** DATA EXTRACT follows **

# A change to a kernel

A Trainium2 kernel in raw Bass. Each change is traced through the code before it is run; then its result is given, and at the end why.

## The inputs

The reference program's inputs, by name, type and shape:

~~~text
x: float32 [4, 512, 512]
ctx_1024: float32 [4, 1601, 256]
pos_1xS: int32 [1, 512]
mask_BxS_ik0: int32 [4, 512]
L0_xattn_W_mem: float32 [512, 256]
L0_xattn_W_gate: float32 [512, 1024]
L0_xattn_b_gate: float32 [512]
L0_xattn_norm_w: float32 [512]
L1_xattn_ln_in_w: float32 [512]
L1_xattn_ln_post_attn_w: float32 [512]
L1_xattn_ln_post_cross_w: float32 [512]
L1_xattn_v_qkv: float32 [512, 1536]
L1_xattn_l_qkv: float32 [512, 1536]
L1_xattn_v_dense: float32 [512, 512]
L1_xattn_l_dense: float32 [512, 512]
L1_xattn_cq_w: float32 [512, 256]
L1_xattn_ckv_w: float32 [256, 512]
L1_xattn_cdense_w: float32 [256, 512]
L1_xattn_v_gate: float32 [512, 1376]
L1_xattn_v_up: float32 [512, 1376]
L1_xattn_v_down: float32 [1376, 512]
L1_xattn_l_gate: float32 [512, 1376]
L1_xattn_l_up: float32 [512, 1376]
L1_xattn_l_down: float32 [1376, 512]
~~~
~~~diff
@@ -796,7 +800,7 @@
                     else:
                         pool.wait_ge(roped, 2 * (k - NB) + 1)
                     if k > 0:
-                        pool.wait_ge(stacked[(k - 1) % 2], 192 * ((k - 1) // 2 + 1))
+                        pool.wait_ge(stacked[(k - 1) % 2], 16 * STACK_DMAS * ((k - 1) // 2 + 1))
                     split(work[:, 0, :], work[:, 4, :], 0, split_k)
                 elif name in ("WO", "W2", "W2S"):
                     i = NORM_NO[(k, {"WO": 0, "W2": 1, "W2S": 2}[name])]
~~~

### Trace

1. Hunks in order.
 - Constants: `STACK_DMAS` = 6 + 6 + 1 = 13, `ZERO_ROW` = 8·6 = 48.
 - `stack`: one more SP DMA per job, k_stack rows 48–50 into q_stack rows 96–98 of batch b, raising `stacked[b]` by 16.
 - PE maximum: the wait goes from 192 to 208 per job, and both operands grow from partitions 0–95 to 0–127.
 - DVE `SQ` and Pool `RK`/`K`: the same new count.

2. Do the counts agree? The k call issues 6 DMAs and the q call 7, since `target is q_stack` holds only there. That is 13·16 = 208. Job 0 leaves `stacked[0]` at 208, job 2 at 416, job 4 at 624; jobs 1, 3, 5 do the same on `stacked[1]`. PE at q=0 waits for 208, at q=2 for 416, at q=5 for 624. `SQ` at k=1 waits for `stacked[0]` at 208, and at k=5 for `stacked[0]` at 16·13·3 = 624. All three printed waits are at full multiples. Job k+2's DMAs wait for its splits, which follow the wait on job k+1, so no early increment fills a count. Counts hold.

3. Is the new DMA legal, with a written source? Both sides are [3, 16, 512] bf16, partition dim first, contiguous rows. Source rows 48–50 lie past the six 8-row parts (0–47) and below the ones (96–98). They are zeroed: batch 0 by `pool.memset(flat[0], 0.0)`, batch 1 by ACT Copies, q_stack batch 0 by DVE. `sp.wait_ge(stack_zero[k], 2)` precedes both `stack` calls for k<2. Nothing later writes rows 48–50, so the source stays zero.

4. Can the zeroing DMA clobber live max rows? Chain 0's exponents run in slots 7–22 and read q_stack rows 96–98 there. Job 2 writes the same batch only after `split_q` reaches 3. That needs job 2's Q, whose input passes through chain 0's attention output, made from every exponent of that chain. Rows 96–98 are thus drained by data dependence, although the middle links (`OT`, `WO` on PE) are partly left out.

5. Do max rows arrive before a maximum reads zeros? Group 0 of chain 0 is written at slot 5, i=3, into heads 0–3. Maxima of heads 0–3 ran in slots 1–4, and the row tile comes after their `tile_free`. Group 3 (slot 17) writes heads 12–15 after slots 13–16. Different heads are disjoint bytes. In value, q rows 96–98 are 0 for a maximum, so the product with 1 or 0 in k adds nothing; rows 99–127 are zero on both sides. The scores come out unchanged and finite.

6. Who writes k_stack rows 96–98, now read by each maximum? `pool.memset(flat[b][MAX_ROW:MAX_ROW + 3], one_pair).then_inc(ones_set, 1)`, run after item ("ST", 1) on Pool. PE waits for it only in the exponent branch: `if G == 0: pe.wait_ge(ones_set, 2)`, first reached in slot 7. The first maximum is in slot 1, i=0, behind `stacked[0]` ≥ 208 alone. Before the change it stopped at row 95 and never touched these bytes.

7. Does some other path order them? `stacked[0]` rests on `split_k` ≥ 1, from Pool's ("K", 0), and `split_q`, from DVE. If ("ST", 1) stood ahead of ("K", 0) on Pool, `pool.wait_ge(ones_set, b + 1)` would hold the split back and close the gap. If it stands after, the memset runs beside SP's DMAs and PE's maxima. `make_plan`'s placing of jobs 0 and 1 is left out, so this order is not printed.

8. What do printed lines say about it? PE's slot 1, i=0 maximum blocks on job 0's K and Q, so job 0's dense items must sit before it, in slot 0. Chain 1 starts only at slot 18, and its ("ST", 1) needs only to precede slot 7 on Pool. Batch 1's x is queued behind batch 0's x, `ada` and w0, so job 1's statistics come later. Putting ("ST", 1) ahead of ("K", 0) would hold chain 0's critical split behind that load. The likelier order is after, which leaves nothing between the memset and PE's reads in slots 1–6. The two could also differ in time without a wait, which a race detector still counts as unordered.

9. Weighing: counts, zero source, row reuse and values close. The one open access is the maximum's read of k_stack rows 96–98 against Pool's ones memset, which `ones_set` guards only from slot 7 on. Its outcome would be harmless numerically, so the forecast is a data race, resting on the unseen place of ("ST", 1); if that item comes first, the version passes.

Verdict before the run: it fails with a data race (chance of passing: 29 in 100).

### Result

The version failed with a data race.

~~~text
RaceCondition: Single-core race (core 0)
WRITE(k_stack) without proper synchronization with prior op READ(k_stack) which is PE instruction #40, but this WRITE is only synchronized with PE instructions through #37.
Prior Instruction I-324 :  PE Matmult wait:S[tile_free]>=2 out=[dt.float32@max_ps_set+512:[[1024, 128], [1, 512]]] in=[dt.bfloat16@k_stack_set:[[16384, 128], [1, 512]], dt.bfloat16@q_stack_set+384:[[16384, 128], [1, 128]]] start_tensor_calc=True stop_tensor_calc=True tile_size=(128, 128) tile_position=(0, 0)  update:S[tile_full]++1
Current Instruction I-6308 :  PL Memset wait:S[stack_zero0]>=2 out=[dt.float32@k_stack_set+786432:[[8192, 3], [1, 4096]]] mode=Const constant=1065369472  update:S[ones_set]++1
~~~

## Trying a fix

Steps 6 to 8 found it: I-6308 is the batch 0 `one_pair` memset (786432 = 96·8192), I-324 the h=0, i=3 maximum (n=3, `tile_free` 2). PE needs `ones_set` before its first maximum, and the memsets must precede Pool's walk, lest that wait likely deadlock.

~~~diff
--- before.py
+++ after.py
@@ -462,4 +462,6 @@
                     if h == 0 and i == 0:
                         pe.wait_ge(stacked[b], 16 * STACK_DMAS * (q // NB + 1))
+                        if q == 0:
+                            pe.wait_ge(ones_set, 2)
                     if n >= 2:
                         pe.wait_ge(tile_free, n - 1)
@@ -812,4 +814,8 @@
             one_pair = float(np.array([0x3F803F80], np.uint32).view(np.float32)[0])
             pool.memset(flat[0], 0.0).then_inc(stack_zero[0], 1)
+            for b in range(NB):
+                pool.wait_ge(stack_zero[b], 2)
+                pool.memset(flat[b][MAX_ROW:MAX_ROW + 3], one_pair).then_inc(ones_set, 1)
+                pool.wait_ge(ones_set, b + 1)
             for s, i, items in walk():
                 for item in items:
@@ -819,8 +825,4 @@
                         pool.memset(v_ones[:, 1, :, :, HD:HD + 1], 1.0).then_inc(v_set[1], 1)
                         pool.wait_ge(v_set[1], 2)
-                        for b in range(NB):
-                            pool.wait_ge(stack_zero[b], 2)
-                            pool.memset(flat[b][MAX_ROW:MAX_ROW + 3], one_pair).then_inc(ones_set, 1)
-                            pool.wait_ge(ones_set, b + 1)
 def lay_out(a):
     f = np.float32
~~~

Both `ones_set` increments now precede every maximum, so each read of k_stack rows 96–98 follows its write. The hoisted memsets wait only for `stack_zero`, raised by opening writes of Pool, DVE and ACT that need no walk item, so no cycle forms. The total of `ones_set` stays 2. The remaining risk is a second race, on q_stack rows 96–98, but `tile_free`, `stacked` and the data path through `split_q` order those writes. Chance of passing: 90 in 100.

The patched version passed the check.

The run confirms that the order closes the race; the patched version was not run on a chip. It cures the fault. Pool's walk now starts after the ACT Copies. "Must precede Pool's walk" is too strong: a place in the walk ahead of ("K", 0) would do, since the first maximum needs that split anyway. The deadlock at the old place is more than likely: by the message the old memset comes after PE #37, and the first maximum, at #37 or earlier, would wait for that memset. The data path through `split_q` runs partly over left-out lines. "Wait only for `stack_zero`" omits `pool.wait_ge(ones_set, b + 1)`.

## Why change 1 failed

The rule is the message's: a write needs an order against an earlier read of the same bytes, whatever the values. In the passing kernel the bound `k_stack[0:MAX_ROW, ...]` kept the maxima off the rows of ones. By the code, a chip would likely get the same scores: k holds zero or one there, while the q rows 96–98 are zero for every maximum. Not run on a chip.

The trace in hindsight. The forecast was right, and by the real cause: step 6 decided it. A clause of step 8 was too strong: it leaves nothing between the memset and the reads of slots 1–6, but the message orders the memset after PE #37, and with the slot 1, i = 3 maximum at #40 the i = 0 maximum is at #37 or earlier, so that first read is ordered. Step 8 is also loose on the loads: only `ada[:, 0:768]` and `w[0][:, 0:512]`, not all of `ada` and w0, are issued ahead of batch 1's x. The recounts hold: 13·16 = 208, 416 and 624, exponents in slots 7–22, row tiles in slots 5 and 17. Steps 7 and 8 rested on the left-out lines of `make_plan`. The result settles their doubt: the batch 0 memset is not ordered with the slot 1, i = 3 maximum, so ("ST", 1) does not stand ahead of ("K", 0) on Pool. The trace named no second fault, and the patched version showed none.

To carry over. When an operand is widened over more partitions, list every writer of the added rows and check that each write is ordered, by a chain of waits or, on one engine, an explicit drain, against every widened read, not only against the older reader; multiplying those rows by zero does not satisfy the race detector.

** End of DATA EXTRACT **
** DATA EXTRACT follows **

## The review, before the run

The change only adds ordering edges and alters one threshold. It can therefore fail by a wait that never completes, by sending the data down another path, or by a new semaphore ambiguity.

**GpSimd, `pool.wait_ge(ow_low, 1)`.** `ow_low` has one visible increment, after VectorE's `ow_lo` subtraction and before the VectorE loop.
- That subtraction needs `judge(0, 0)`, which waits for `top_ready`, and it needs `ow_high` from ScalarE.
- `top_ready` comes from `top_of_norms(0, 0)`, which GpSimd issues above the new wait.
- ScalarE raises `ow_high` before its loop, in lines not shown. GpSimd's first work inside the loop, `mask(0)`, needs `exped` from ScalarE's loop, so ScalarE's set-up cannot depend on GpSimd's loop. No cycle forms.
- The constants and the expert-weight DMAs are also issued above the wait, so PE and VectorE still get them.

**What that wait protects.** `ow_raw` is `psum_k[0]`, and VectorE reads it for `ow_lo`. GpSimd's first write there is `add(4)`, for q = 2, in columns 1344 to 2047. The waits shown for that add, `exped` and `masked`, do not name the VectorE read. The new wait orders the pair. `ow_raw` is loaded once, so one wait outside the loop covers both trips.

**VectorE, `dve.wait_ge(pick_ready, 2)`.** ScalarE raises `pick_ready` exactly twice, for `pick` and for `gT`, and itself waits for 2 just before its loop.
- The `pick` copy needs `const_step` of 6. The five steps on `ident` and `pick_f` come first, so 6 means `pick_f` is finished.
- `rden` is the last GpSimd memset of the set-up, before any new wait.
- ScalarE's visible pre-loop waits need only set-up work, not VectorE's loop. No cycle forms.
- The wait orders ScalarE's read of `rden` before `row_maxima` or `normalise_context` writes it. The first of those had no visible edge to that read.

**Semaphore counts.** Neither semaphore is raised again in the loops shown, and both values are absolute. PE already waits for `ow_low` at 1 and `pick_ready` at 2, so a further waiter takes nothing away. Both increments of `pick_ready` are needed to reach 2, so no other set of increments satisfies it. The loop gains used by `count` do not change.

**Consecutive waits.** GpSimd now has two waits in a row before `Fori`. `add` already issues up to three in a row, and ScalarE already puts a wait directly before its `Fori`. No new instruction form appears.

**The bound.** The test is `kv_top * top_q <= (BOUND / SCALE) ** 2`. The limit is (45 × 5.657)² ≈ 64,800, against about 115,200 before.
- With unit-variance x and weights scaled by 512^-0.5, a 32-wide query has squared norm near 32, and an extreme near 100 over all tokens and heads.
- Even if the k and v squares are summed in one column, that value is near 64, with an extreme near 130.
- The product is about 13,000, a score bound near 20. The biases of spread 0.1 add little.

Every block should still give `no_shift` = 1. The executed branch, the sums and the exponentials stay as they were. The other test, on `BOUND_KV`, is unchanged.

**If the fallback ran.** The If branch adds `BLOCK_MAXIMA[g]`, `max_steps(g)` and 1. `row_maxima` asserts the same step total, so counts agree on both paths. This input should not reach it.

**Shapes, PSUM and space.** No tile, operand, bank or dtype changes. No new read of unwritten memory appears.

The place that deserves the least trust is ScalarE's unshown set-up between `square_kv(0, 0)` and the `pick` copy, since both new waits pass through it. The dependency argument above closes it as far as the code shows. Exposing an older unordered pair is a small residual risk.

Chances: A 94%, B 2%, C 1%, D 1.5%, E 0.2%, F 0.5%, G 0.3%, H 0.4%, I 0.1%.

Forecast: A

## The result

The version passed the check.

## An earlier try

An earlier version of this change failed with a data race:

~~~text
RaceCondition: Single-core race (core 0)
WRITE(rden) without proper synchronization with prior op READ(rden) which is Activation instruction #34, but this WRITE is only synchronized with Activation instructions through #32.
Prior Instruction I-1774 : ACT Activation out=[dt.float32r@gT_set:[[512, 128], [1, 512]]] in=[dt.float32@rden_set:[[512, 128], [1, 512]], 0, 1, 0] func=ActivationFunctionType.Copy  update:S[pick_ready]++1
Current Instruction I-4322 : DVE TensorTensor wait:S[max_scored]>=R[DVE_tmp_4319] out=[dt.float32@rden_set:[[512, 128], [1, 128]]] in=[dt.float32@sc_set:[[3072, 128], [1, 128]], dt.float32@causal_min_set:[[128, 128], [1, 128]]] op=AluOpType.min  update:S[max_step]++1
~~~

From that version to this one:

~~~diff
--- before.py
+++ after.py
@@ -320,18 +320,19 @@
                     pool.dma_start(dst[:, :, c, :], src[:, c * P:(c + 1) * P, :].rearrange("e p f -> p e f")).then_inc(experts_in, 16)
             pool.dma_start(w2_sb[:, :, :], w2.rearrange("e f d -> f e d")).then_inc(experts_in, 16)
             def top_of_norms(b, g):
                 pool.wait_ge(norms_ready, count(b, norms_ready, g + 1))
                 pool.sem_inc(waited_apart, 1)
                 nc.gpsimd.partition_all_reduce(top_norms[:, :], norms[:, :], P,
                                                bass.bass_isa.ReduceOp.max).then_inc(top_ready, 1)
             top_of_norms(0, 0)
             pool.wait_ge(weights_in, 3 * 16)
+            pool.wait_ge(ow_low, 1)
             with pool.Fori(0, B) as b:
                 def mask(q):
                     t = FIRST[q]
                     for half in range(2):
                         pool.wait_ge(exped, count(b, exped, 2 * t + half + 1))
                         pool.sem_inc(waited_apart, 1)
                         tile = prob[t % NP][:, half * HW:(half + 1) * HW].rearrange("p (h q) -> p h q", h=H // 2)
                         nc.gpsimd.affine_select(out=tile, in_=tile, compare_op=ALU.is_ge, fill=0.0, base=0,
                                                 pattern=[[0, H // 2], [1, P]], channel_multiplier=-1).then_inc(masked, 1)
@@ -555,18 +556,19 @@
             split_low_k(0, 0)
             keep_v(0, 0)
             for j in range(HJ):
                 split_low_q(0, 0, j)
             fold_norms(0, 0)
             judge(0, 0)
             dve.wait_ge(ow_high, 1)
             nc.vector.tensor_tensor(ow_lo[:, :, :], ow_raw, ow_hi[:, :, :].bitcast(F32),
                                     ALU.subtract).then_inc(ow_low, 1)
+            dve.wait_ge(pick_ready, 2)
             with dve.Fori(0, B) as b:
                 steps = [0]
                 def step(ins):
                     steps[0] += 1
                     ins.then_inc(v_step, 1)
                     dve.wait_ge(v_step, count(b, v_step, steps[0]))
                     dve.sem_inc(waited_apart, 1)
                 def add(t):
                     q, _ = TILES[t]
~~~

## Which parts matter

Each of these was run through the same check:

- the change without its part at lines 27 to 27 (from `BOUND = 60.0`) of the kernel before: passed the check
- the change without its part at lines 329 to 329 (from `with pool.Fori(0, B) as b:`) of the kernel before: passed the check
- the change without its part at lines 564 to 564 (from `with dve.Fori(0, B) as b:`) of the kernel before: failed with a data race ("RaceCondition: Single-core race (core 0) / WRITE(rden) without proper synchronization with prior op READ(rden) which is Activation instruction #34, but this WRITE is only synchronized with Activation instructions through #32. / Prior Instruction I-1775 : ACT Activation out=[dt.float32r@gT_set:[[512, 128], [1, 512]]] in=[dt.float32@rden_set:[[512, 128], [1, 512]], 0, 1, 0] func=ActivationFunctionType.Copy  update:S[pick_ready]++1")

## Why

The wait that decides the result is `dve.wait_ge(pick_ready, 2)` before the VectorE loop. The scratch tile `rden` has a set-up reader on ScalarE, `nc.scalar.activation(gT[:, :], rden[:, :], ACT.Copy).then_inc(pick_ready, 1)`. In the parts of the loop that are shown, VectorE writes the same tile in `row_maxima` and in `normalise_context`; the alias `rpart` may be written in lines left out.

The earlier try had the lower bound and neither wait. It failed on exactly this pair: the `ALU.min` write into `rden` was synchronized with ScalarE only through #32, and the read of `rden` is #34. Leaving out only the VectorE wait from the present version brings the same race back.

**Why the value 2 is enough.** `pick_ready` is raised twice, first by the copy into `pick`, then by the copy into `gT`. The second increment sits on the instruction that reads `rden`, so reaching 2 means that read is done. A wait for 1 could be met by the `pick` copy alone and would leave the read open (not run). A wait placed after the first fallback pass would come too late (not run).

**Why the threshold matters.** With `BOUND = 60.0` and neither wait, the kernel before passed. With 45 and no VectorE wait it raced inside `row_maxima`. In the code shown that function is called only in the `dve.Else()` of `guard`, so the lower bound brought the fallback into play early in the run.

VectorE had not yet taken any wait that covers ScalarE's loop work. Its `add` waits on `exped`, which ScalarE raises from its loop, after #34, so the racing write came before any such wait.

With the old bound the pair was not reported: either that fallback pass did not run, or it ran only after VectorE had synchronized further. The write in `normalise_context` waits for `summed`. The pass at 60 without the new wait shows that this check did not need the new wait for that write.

** End of DATA EXTRACT **

WHAT IS EXPECTED – Produce only the lines from the line containing "one more SP" through the line containing "2. Do the counts", inclusive of both, exactly as they stand in the entries above.

ANSWER TO THE EXERCISE –
 - `stack`: one more SP DMA per job, k_stack rows 48–50 into q_stack rows 96–98 of batch b, raising `stacked[b]` by 16.
 - PE maximum: the wait goes from 192 to 208 per job, and both operands grow from partitions 0–95 to 0–127.
 - DVE `SQ` and Pool `RK`/`K`: the same new count.

2. Do the counts agree? The k call issues 6 DMAs and the q call 7, since `target is q_stack` holds only there. That is 13·16 = 208. Job 0 leaves `stacked[0]` at 208, job 2 at 416, job 4 at 624; jobs 1, 3, 5 do the same on `stacked[1]`. PE at q=0 waits for 208, at q=2 for 416, at q=5 for 624. `SQ` at k=1 waits for `stacked[0]` at 208, and at k=5 for `stacked[0]` at 16·13·3 = 624. All three printed waits are at full multiples. Job k+2's DMAs wait for its splits, which follow the wait on job k+1, so no early increment fills a count. Counts hold.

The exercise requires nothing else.